Getting a handle on poor outcome chronic leukemia by proteomics
An international team of researchers, co-led by SciLifeLab researcher Janne Lehtiö (KI), have identified a new Chronic lymphocytic leukemia (CLL) subtype, ASB-CLL, with poor prognosis. The researchers now believe that collecting molecular information about the new subtype might lead to new treatments for patients suffering from CLL. Their results have been published in Nature Communications.
The cellular system as well as the entire body is composed of proteins that form the molecular machinery underpinning bodily and cellular functions. Proteins are the vital components of this system and are the prime targets for drugs to fight disease. By using proteomics thousands of proteins can be studied at once to understand biological processes.
Chronic lymphocytic leukemia (CLL) is the most common adult leukemia in Western countries. Today CLL is an incurable malignancy, but the course of the disease varies greatly between patients; some patients can be followed without treatment for many years, while others need extensive treatments to combat a life-threatening disease.

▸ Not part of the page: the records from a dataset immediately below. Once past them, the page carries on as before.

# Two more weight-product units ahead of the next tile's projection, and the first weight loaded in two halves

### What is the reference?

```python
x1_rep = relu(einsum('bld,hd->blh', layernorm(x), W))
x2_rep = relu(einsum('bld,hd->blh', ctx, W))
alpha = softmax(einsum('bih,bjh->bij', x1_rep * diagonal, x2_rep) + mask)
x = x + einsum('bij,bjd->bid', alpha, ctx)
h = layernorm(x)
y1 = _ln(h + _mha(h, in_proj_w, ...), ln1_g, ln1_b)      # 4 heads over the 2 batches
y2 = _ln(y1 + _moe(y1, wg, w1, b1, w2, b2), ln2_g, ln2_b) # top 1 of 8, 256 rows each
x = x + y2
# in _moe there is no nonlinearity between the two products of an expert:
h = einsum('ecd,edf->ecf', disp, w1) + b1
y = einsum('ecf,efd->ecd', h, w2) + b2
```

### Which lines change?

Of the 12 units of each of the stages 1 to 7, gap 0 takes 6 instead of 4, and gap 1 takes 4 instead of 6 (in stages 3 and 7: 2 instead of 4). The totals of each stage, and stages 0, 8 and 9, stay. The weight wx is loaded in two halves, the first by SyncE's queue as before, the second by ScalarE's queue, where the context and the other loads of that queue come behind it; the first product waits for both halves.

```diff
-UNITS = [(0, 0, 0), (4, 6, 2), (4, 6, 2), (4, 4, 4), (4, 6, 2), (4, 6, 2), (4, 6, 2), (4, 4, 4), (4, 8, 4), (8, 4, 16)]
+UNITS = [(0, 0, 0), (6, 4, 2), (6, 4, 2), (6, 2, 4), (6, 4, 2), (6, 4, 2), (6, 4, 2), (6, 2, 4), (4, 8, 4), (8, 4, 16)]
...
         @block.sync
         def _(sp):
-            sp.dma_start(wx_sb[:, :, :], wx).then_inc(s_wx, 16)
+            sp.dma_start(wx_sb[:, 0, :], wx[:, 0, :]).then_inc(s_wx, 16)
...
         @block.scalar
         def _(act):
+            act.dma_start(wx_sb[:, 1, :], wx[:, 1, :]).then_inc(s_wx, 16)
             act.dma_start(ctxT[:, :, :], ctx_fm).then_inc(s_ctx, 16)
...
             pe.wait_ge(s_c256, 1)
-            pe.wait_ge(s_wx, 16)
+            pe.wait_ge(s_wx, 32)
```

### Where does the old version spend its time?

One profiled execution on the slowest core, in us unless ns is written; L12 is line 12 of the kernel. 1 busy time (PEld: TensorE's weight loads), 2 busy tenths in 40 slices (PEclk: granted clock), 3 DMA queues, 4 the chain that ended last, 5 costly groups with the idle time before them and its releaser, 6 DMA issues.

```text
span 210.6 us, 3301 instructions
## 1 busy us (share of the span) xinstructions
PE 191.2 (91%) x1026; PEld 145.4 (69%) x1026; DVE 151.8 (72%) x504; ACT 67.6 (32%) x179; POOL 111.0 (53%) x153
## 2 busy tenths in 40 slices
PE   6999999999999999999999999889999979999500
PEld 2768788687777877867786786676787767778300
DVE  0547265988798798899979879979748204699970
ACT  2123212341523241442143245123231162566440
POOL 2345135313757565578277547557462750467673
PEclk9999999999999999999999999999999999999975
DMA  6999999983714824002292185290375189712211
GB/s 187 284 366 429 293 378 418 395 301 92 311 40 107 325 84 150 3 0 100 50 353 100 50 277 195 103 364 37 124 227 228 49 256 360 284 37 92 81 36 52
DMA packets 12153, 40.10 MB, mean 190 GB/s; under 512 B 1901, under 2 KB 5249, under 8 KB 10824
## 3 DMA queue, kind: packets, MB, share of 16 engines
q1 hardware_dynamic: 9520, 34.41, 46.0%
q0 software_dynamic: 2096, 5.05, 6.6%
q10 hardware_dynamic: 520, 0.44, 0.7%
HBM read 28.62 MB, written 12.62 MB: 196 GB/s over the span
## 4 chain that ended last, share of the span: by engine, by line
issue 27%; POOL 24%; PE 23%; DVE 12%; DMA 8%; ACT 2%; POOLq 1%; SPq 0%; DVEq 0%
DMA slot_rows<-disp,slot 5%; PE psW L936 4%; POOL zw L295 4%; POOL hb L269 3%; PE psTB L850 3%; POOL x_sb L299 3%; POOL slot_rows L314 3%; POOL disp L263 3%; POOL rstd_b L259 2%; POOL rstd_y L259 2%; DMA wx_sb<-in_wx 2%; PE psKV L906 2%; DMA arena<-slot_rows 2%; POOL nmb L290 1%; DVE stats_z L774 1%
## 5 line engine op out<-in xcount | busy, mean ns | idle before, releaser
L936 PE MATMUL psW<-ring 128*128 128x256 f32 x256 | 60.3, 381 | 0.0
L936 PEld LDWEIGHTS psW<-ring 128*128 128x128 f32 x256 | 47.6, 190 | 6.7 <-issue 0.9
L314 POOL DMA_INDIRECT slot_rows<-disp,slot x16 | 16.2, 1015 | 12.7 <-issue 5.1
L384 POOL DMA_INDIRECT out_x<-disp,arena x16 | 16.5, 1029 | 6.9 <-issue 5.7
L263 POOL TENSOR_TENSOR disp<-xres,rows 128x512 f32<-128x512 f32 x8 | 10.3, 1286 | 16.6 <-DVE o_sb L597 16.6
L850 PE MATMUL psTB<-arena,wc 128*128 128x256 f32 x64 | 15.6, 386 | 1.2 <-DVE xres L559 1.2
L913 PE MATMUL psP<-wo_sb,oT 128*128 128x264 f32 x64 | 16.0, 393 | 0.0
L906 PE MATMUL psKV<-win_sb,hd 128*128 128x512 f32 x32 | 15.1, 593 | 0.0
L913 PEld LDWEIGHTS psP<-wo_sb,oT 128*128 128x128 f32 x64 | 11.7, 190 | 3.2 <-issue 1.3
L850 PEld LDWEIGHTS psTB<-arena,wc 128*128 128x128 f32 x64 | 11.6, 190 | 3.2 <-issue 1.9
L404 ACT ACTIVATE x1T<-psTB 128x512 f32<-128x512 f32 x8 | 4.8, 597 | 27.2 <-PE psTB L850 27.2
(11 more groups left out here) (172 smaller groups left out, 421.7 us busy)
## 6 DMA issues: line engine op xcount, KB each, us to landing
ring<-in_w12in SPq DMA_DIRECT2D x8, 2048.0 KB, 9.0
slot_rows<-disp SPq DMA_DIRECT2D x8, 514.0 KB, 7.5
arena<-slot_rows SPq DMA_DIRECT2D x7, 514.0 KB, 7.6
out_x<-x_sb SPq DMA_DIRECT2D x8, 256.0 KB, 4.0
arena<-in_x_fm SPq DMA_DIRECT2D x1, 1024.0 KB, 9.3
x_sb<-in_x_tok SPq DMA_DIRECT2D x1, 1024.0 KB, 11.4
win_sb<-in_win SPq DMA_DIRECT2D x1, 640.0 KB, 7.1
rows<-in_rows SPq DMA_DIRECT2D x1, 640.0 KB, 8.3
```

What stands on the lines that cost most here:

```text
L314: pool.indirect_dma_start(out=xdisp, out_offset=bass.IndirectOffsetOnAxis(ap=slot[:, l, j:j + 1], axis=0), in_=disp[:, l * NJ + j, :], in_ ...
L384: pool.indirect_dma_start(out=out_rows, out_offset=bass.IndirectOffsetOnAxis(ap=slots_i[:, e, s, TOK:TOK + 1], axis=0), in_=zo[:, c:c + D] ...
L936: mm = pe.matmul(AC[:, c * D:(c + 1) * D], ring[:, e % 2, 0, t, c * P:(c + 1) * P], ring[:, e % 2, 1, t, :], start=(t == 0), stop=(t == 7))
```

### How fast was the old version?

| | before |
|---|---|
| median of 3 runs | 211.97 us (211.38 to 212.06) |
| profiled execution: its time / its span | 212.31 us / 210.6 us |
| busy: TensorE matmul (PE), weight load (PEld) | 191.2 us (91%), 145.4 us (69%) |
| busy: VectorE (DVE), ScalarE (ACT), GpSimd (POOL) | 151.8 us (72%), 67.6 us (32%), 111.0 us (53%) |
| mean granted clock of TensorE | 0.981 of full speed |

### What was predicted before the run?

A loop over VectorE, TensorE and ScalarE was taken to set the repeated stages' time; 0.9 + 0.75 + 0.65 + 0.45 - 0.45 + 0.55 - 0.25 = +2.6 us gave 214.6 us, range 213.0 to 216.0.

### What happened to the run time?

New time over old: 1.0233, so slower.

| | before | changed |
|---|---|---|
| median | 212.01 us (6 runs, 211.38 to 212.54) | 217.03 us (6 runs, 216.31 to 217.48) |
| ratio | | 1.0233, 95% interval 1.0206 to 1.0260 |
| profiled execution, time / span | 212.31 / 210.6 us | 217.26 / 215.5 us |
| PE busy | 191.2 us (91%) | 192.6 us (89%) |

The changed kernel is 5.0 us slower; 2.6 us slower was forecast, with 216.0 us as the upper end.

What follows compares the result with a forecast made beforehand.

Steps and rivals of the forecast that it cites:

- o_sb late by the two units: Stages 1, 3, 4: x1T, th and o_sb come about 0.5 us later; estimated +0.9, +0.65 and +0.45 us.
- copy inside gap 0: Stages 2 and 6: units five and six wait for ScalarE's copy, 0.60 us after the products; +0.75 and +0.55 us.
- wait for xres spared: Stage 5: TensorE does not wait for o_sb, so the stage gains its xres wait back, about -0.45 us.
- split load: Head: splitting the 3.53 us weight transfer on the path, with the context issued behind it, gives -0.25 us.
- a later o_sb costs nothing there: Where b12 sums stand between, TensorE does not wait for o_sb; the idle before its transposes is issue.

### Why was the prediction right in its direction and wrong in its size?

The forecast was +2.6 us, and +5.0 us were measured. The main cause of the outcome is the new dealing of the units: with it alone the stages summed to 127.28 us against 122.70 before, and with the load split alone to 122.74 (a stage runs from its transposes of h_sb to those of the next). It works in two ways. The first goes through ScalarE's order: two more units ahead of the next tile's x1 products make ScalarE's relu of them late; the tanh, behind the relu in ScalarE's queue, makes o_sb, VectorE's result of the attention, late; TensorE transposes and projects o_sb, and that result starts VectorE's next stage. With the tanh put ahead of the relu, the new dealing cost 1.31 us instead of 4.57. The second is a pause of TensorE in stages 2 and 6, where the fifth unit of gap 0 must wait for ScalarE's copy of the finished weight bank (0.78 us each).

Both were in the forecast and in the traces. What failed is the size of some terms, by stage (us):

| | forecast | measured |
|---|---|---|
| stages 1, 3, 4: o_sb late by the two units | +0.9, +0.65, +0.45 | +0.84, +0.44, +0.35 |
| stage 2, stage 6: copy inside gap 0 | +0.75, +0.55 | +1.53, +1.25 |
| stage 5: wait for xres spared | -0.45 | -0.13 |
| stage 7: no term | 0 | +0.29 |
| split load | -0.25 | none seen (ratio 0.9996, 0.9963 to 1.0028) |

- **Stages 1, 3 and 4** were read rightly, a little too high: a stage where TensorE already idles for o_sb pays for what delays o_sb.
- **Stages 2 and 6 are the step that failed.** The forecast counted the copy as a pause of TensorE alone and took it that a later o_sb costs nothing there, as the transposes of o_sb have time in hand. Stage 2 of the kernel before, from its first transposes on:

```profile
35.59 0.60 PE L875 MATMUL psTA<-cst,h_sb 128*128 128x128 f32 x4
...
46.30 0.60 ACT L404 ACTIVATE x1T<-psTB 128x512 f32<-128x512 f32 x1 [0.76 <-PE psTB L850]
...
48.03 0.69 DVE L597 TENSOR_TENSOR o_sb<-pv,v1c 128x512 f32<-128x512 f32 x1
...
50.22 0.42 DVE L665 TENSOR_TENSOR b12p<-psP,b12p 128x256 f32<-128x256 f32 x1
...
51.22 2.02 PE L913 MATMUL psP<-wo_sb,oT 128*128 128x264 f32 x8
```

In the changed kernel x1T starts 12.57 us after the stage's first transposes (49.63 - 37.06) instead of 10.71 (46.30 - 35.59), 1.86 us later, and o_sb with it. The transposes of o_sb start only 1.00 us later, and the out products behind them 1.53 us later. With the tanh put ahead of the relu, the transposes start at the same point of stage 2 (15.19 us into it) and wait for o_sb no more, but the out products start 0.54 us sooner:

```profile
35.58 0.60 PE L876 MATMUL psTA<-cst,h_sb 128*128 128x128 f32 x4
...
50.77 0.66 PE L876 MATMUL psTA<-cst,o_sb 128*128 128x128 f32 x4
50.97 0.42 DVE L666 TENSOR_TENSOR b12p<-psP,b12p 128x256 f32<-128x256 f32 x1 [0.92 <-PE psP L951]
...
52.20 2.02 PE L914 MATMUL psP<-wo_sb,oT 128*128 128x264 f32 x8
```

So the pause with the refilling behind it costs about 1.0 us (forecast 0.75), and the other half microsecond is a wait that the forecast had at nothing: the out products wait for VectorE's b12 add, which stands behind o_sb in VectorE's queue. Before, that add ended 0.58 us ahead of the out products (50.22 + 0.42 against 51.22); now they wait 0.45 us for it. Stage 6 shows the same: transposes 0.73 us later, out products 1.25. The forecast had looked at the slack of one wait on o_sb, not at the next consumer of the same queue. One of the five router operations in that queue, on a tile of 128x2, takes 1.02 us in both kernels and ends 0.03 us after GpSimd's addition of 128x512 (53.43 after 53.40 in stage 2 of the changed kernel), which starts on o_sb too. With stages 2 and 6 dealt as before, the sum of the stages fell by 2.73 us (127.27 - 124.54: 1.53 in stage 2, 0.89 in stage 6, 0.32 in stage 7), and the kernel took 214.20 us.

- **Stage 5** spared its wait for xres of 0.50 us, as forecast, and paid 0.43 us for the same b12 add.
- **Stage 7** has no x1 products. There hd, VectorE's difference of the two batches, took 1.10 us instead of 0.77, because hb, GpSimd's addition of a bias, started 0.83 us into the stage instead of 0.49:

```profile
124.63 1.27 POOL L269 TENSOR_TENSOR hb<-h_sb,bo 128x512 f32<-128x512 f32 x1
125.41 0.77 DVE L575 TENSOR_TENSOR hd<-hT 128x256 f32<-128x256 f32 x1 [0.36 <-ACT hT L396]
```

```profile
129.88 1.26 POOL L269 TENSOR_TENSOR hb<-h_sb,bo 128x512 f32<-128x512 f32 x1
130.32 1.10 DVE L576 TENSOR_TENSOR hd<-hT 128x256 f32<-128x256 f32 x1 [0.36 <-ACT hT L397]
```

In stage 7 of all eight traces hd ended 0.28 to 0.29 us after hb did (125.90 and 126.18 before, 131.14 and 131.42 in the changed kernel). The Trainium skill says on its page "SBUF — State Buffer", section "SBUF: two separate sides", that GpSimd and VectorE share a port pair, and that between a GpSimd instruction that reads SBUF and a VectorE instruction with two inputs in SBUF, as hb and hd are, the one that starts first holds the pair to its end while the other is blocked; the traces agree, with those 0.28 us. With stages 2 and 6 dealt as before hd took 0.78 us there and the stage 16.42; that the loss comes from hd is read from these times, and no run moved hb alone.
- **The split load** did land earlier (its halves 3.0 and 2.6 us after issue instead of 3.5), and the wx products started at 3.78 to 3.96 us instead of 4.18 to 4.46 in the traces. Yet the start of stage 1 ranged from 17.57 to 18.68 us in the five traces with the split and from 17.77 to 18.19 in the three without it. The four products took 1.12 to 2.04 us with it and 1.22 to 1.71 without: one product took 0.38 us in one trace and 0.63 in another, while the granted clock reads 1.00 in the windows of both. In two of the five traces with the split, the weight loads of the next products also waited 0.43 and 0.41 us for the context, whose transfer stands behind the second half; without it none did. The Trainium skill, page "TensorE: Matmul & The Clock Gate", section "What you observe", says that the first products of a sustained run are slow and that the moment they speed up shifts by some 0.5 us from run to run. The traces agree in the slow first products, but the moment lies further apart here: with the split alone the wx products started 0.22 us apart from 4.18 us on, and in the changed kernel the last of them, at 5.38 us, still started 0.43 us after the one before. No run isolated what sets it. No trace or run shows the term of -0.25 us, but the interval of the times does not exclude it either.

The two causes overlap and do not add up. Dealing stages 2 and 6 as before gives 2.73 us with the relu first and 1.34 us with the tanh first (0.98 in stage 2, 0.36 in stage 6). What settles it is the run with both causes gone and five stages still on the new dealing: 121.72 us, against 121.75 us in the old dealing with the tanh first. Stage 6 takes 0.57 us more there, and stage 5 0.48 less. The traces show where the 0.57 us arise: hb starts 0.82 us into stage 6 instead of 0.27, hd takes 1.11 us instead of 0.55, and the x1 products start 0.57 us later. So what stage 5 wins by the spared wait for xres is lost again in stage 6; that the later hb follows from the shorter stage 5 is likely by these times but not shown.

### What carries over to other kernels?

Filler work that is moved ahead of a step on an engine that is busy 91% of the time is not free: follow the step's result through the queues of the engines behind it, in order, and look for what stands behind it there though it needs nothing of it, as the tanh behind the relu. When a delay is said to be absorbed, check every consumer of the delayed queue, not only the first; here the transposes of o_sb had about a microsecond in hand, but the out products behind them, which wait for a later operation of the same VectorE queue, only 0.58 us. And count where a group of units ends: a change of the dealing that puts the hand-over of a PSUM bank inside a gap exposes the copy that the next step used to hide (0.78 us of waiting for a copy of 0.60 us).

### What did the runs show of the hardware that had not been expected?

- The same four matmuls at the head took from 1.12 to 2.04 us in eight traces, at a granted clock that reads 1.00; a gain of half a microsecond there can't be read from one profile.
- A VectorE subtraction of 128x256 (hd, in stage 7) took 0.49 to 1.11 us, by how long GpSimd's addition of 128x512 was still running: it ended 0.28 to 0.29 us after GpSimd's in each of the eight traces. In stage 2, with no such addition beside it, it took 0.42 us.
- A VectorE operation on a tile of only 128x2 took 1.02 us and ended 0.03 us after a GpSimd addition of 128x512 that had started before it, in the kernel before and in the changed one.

Large-scale efforts to analyse genomic changes in leukemic cell have led to new treatments in CLL in recent years, but much remains to be done to cure and improve survival for cases with severe CLL.
Now, a research team from SciLifeLab, led by Professor Janne Lehtiö (Karolinska Institutet), joined forces with oncologists and researchers at the German Cancer Research Center (DKFZ) and EMBL at Heidelberg, Germany, led by Doctor Sascha Dietrich, to combine genome analysis with proteome analysis.
Through deep proteome analysis, the research team discovered a new CLL subtype with poor outcome, named ASB-CLL, which through new molecular information could give a handle on how to design treatments for this specific group of patients. The leukemia cells from this group of patients were not associated with previously known molecular events associated with poor prognosis, such as B-cell receptor activation and P53 mutations, but instead was characterized by other molecular features, such as aberrant mRNA processing.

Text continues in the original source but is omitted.